*Instructions to follow:*
Scan the records below and report how many lines contain the word "groups", giving the number by itself.

(Collected data entries)
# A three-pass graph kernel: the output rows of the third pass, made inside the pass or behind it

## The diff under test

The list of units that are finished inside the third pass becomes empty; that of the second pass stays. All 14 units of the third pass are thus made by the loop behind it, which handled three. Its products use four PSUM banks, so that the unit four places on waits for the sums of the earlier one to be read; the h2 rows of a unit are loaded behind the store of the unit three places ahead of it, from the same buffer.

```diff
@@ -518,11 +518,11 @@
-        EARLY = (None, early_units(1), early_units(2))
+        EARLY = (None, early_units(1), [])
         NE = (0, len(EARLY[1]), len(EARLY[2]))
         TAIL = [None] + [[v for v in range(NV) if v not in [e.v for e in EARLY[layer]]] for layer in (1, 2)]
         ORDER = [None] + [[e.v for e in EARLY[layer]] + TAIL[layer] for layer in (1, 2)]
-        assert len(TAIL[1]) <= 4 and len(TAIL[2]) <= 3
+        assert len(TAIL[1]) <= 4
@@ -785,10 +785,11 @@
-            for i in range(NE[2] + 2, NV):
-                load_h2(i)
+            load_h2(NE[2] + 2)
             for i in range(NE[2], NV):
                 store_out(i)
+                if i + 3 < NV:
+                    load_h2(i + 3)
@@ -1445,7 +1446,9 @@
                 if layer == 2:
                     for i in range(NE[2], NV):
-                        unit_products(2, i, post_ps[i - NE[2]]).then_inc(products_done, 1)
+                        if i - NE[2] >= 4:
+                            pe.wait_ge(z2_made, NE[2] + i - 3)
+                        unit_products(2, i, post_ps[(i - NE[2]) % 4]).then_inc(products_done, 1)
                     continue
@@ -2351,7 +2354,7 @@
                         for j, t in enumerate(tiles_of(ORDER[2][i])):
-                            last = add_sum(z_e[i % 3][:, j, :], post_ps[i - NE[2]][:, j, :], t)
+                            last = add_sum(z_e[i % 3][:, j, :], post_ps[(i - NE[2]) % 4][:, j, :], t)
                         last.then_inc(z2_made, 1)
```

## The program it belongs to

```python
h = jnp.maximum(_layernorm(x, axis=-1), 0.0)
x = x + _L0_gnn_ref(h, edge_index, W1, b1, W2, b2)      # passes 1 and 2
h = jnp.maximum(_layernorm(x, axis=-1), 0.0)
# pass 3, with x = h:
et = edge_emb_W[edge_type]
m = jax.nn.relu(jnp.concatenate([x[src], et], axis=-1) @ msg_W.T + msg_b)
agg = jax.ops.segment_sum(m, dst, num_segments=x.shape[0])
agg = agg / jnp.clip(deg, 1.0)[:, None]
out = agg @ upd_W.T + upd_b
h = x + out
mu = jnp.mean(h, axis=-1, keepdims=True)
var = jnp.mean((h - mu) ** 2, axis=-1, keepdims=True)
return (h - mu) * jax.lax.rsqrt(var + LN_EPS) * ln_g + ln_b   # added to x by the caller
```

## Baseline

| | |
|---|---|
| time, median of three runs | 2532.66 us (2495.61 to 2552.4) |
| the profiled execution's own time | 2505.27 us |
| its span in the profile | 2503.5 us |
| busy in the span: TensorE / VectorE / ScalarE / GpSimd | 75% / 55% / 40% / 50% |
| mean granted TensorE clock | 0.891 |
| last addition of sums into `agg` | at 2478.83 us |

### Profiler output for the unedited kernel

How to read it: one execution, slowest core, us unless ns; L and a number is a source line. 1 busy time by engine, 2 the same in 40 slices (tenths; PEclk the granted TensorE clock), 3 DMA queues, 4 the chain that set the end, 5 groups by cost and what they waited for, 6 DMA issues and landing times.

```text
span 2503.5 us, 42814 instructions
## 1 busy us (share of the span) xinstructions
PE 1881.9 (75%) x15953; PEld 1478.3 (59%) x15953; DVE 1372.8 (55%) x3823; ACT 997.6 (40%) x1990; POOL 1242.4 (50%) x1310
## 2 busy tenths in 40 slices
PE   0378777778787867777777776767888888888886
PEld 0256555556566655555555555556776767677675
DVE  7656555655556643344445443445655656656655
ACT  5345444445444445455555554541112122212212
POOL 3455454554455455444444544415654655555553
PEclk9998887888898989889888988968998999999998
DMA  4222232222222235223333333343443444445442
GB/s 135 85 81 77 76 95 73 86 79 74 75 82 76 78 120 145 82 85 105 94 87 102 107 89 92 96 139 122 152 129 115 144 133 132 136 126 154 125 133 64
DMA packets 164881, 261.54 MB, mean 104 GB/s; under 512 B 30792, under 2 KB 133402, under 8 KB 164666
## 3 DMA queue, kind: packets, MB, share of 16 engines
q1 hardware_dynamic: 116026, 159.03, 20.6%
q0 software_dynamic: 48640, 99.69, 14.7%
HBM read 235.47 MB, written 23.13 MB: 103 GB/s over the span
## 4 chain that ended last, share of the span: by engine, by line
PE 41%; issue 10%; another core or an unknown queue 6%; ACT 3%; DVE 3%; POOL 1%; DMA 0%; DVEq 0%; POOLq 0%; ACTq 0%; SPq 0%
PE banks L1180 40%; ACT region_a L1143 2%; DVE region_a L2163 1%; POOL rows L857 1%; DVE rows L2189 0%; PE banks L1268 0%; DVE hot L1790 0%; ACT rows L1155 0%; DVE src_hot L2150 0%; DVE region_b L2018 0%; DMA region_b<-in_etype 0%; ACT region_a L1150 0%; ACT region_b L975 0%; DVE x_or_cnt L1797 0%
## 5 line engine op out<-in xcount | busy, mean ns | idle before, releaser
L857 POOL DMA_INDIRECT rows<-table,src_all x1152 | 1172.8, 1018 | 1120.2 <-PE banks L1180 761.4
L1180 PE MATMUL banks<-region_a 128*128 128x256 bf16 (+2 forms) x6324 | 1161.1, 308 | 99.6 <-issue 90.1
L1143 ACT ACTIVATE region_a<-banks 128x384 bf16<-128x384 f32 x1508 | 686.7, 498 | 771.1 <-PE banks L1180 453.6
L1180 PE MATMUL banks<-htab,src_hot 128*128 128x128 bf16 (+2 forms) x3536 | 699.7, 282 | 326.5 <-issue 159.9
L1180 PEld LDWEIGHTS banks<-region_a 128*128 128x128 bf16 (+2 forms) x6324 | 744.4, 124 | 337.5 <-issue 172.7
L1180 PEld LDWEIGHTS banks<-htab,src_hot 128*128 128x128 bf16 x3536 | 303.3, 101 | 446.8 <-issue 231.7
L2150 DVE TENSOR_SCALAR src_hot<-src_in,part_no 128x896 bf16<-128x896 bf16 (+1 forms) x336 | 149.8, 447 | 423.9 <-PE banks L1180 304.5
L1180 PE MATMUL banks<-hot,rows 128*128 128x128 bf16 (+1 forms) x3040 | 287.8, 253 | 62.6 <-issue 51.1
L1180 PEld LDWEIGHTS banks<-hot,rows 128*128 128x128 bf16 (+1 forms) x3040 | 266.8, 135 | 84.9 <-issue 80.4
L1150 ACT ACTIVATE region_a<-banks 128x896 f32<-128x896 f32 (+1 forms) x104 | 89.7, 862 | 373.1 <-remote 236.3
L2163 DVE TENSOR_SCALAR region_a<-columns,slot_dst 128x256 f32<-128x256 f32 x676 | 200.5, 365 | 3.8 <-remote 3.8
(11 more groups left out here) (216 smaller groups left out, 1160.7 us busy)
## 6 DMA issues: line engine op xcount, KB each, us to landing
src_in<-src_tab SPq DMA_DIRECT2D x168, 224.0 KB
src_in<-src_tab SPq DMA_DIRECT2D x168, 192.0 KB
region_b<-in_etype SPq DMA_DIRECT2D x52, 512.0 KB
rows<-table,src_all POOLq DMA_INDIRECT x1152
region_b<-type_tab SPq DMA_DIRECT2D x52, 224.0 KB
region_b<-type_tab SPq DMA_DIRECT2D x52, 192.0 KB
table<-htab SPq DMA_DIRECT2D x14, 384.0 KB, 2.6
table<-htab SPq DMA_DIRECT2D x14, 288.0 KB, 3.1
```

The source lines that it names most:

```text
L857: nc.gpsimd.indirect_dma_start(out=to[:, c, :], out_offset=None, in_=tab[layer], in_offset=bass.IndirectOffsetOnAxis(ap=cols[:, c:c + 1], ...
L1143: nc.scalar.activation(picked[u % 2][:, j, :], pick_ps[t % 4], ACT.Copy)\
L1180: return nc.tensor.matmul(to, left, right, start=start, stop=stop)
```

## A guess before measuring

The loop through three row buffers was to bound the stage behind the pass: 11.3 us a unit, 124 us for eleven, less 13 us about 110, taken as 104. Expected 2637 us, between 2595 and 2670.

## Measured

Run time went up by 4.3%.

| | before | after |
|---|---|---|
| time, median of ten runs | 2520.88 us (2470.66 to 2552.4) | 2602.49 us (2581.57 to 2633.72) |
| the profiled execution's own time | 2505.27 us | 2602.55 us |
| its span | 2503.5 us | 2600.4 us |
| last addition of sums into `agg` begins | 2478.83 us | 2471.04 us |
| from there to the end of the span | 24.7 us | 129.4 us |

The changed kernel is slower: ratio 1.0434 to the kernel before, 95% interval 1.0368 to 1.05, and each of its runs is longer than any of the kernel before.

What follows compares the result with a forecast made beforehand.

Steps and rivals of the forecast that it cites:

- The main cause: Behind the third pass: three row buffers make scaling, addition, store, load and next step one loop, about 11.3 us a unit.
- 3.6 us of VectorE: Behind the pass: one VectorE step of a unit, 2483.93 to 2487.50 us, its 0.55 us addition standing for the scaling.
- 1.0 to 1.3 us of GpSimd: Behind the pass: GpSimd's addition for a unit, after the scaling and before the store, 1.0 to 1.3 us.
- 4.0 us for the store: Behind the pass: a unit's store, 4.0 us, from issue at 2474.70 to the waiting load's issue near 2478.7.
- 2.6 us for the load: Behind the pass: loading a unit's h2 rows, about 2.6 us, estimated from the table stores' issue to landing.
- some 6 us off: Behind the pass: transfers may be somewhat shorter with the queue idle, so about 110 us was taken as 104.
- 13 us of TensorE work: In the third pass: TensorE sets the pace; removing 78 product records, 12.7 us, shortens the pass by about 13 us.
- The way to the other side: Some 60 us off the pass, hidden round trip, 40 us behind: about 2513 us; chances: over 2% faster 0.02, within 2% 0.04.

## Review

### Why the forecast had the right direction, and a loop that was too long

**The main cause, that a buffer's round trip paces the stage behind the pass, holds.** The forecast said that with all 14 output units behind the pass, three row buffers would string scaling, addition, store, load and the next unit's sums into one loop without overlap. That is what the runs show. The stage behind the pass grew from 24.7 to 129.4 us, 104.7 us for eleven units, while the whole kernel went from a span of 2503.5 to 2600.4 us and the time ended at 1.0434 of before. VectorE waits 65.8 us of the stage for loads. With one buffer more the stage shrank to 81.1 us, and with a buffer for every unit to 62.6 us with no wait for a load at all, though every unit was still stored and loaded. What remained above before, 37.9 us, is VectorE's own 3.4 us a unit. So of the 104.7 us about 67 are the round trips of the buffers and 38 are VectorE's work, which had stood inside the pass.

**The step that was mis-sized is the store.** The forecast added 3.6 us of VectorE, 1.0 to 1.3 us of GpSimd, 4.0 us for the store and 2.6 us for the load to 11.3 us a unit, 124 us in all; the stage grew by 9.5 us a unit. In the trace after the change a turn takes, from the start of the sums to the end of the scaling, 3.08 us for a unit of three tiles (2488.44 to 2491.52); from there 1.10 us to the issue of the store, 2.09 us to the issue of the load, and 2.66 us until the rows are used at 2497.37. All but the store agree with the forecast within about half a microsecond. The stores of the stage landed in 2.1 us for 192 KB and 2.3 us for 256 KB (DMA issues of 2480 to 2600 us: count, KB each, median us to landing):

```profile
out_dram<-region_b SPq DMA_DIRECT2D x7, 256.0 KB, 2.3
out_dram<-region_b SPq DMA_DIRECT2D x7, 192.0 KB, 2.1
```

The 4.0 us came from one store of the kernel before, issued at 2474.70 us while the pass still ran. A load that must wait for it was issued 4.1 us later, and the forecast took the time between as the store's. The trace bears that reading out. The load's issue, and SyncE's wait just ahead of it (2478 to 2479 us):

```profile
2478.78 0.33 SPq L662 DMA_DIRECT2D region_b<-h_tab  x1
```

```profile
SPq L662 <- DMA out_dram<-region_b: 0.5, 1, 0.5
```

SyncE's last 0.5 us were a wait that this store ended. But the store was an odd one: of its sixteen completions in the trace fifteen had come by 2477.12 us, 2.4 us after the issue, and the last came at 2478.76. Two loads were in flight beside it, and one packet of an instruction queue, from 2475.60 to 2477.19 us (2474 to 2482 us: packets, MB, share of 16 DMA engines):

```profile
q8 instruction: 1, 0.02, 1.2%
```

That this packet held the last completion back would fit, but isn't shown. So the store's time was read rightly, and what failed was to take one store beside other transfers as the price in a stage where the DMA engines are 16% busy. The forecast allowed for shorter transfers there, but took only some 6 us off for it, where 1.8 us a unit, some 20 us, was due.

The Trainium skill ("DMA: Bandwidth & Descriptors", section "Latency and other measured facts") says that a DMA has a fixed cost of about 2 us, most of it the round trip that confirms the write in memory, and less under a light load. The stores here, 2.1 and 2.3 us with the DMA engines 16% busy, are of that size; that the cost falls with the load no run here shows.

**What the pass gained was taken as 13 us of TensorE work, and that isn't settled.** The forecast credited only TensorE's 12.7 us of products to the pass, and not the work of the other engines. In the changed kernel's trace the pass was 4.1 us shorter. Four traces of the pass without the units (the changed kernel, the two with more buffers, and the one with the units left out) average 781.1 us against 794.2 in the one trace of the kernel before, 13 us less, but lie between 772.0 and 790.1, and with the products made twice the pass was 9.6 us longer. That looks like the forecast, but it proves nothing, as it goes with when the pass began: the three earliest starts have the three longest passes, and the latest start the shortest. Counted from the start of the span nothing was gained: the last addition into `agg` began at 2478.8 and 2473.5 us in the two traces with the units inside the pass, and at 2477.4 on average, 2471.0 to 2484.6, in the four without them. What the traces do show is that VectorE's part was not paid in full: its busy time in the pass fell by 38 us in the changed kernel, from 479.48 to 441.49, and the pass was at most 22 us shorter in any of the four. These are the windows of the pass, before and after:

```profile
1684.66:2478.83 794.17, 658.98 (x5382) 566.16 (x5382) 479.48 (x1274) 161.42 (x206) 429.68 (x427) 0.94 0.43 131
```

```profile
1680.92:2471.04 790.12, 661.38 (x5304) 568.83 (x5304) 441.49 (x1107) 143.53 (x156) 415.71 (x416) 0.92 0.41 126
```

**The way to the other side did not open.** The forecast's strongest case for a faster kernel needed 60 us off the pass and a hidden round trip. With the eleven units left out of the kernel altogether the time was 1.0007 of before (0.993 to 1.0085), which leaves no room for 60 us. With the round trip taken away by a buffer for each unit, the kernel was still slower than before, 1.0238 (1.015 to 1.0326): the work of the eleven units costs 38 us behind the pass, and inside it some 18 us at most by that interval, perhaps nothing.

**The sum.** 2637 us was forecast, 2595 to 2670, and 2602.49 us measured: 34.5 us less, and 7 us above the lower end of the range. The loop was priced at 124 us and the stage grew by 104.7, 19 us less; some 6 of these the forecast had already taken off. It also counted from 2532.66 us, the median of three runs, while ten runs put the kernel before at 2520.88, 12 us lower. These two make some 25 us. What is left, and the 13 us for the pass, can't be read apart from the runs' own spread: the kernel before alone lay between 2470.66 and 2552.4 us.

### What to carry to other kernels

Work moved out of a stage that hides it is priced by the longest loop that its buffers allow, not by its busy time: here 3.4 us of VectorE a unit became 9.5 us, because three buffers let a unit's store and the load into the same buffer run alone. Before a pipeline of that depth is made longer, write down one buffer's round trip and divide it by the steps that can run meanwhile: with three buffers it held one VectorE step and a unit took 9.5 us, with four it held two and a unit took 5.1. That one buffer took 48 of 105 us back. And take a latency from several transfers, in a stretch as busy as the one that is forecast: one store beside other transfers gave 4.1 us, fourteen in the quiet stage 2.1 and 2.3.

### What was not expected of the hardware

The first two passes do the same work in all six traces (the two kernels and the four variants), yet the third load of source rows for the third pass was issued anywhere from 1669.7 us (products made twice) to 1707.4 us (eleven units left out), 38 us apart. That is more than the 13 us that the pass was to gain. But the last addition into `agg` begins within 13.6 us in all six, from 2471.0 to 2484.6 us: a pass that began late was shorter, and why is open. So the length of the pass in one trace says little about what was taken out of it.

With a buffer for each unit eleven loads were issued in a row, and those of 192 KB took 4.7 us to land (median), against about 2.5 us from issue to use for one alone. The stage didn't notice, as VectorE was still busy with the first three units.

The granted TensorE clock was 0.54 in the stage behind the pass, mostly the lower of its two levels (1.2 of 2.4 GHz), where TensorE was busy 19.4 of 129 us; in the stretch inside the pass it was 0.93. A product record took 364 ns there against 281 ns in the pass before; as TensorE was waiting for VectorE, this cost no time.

*Task result:*
2